M.A. Serrano. Cares.

 

 

 

CADENCIA DEL MUNDO 

Cualquiera que haya utilizado el paseo como método para dejar volar el pensamiento (es decir, cualquiera), sabe que hay diferencias entre la marcha, el trekking, el shinrin yoku o el caminar con finalidad. El paseo debe ser intransitivo, de producirse alguna transición no debería ser sino espiritual: que el paseante cansado se vivifique.

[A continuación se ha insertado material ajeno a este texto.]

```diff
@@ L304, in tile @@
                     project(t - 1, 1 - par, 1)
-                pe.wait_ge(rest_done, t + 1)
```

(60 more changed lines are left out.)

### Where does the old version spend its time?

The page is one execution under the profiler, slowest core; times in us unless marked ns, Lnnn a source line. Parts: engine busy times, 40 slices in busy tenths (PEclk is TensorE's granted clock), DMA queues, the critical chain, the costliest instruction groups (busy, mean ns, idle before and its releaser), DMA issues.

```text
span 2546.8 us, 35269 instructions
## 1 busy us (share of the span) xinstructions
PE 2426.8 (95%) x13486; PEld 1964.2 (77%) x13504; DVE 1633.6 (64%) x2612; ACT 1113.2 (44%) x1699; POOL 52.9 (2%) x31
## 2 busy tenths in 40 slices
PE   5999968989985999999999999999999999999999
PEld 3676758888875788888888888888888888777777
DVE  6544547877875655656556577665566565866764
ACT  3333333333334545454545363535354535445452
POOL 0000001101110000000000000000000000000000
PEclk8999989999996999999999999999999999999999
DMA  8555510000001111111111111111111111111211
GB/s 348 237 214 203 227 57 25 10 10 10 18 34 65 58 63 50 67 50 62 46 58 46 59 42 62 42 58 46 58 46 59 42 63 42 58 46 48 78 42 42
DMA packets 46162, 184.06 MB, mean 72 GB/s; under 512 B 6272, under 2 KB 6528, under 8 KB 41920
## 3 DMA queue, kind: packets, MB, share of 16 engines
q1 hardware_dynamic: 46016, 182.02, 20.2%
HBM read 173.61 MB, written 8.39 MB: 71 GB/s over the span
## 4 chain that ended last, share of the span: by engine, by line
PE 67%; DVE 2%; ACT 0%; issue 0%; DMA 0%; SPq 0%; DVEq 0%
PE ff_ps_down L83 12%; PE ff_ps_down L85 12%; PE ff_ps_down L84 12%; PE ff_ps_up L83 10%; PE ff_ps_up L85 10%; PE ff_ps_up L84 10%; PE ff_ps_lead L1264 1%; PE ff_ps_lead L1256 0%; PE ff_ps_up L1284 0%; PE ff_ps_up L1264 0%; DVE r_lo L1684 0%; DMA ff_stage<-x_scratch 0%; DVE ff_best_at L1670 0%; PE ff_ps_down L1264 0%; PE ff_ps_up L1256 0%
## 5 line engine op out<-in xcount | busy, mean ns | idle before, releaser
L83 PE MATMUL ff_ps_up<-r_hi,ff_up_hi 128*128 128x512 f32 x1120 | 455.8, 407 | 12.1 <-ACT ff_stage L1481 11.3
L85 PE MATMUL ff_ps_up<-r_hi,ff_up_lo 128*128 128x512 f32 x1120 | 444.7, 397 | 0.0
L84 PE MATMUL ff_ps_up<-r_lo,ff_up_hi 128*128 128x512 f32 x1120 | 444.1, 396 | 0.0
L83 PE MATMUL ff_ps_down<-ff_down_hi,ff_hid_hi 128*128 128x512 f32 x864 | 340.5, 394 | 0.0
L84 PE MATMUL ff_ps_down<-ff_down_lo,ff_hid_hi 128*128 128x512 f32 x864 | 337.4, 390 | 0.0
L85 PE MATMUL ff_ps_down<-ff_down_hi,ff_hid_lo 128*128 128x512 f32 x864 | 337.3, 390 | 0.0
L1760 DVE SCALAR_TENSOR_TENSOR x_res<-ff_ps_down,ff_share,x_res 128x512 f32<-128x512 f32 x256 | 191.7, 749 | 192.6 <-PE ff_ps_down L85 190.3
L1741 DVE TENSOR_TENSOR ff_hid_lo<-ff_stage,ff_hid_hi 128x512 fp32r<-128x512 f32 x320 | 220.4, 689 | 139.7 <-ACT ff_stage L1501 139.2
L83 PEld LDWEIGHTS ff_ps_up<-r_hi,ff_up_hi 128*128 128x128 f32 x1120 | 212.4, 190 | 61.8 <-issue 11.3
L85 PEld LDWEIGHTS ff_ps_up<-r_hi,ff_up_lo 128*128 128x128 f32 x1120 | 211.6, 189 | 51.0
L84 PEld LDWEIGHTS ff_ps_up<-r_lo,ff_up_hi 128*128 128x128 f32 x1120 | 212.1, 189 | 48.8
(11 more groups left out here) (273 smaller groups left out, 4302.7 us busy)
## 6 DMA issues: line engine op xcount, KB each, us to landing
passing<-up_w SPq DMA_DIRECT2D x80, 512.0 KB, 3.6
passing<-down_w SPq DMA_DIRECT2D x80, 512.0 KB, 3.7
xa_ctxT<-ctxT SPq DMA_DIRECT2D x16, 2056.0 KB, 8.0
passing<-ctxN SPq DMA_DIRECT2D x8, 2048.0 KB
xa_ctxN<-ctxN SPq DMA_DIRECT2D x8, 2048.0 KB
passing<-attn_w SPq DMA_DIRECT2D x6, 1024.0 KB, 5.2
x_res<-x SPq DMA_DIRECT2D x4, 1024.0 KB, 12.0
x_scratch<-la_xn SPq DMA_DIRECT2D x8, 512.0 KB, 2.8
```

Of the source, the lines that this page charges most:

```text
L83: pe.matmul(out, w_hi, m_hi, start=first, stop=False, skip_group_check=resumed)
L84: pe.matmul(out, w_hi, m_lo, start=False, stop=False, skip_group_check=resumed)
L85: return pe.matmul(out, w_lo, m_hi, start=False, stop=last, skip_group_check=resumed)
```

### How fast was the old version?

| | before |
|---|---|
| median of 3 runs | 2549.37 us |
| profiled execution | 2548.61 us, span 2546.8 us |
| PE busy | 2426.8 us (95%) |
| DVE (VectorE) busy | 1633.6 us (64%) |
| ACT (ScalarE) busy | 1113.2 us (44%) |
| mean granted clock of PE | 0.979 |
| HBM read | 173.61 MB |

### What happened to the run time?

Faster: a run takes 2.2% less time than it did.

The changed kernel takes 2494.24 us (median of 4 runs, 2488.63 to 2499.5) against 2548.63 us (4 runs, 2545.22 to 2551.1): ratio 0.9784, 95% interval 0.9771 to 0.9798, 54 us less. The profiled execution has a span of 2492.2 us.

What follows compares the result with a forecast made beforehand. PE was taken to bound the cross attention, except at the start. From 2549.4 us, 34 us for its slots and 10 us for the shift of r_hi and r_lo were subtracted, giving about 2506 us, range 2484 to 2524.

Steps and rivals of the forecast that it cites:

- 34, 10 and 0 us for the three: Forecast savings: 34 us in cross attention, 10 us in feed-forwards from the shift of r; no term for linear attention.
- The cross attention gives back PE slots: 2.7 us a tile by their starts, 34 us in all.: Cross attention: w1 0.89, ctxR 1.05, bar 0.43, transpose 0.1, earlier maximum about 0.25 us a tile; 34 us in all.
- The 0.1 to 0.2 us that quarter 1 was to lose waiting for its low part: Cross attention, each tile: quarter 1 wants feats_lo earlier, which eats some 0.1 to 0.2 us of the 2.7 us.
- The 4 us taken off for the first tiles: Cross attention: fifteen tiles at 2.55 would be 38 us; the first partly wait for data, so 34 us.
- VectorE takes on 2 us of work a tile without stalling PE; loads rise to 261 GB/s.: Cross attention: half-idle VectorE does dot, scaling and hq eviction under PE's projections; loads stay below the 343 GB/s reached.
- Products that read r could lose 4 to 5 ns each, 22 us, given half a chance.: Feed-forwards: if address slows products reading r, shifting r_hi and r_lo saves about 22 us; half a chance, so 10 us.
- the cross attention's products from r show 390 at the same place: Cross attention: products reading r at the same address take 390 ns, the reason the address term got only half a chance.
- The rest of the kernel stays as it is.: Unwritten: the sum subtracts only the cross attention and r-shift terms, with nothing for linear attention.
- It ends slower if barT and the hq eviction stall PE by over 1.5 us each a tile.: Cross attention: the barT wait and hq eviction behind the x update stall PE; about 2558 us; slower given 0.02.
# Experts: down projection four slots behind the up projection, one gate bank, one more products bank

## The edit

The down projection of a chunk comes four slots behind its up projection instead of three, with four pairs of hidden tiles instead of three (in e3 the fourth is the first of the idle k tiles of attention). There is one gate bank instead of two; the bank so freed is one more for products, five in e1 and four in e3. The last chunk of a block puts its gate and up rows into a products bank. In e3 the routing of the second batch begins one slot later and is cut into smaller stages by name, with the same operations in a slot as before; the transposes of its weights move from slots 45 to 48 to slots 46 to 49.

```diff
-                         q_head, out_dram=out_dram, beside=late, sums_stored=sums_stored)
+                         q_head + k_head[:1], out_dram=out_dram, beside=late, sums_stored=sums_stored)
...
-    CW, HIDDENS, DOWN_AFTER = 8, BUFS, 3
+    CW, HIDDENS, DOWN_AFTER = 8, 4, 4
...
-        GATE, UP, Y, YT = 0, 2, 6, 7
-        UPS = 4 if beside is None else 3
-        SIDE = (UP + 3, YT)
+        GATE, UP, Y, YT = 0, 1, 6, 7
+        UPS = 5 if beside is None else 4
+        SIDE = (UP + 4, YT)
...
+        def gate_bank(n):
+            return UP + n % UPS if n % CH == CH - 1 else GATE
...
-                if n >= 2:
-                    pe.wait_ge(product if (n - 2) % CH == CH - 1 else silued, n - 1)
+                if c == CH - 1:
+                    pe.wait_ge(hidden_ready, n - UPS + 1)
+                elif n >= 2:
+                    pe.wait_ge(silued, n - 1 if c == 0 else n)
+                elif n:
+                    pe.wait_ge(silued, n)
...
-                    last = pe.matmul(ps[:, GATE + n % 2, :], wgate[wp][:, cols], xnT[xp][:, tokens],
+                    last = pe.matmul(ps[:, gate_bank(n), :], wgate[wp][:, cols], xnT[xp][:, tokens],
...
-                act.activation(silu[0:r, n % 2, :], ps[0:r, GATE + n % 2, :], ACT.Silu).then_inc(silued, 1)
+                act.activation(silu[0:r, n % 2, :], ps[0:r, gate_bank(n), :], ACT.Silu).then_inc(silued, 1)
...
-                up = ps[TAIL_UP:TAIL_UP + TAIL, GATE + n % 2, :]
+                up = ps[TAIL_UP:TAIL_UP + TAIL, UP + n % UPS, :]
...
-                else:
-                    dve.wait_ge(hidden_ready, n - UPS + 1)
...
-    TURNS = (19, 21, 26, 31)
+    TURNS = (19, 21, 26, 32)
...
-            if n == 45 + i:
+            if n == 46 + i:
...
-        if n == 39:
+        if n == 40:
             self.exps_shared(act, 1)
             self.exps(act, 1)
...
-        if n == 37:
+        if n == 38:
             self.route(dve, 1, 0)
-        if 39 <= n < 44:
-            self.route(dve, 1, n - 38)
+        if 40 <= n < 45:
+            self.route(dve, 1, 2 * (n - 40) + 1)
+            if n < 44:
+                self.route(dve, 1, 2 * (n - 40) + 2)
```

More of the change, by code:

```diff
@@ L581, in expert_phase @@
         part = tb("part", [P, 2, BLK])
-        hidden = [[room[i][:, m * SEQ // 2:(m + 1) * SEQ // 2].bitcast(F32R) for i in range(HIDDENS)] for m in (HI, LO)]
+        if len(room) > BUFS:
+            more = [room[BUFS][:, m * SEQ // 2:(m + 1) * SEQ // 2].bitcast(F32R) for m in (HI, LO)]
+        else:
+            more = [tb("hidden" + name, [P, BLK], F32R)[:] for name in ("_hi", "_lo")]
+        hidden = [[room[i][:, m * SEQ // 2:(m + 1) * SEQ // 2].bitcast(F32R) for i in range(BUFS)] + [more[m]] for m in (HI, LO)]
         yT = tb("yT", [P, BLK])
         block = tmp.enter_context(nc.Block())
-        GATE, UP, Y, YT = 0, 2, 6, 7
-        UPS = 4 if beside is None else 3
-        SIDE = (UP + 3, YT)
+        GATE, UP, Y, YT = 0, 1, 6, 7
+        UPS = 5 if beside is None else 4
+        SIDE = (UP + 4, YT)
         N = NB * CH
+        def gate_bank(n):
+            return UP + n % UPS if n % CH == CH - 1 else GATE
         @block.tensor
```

Más sería deseable un trascendimiento, una elevación del espíritu que venga apalancada en el fresno, el cortado, la avenida de tilos.

En ese diálogo, como impulsado por las piernas, el caminante de praderas altas, el descubridor de cuevas de sotobosque, el aventurero de estanque, han de descubrir entre el encanto de las moras o el saludo cortés a otros paseantes, su propia textura renovada.

Gottlob fue un filósofo que trataba de bajar a tierra músicas del saber para hacerlas accesibles, y esta obrita suya, ilustrada y por la que el autor muestra preocupación por fundamentarla con aportaciones de otros pensadores, nos enseña las grandes diferencias que las estaciones, la orografía, la hora o el clima provocan en quien se lanza a un paseo. Es cierto que con los ojos de hoy el libro es un prodigio de inocencia: si alguien de nuestro tiempo quisiera remedar la obra de Gottlob debería incluir capítulos como la ausencia o presencia de cobertura para el móvil en las cumbres o el modo correcto de no saludar a las riadas de caminantes de los montes. Condiciones todas ellas del paseo de ahora.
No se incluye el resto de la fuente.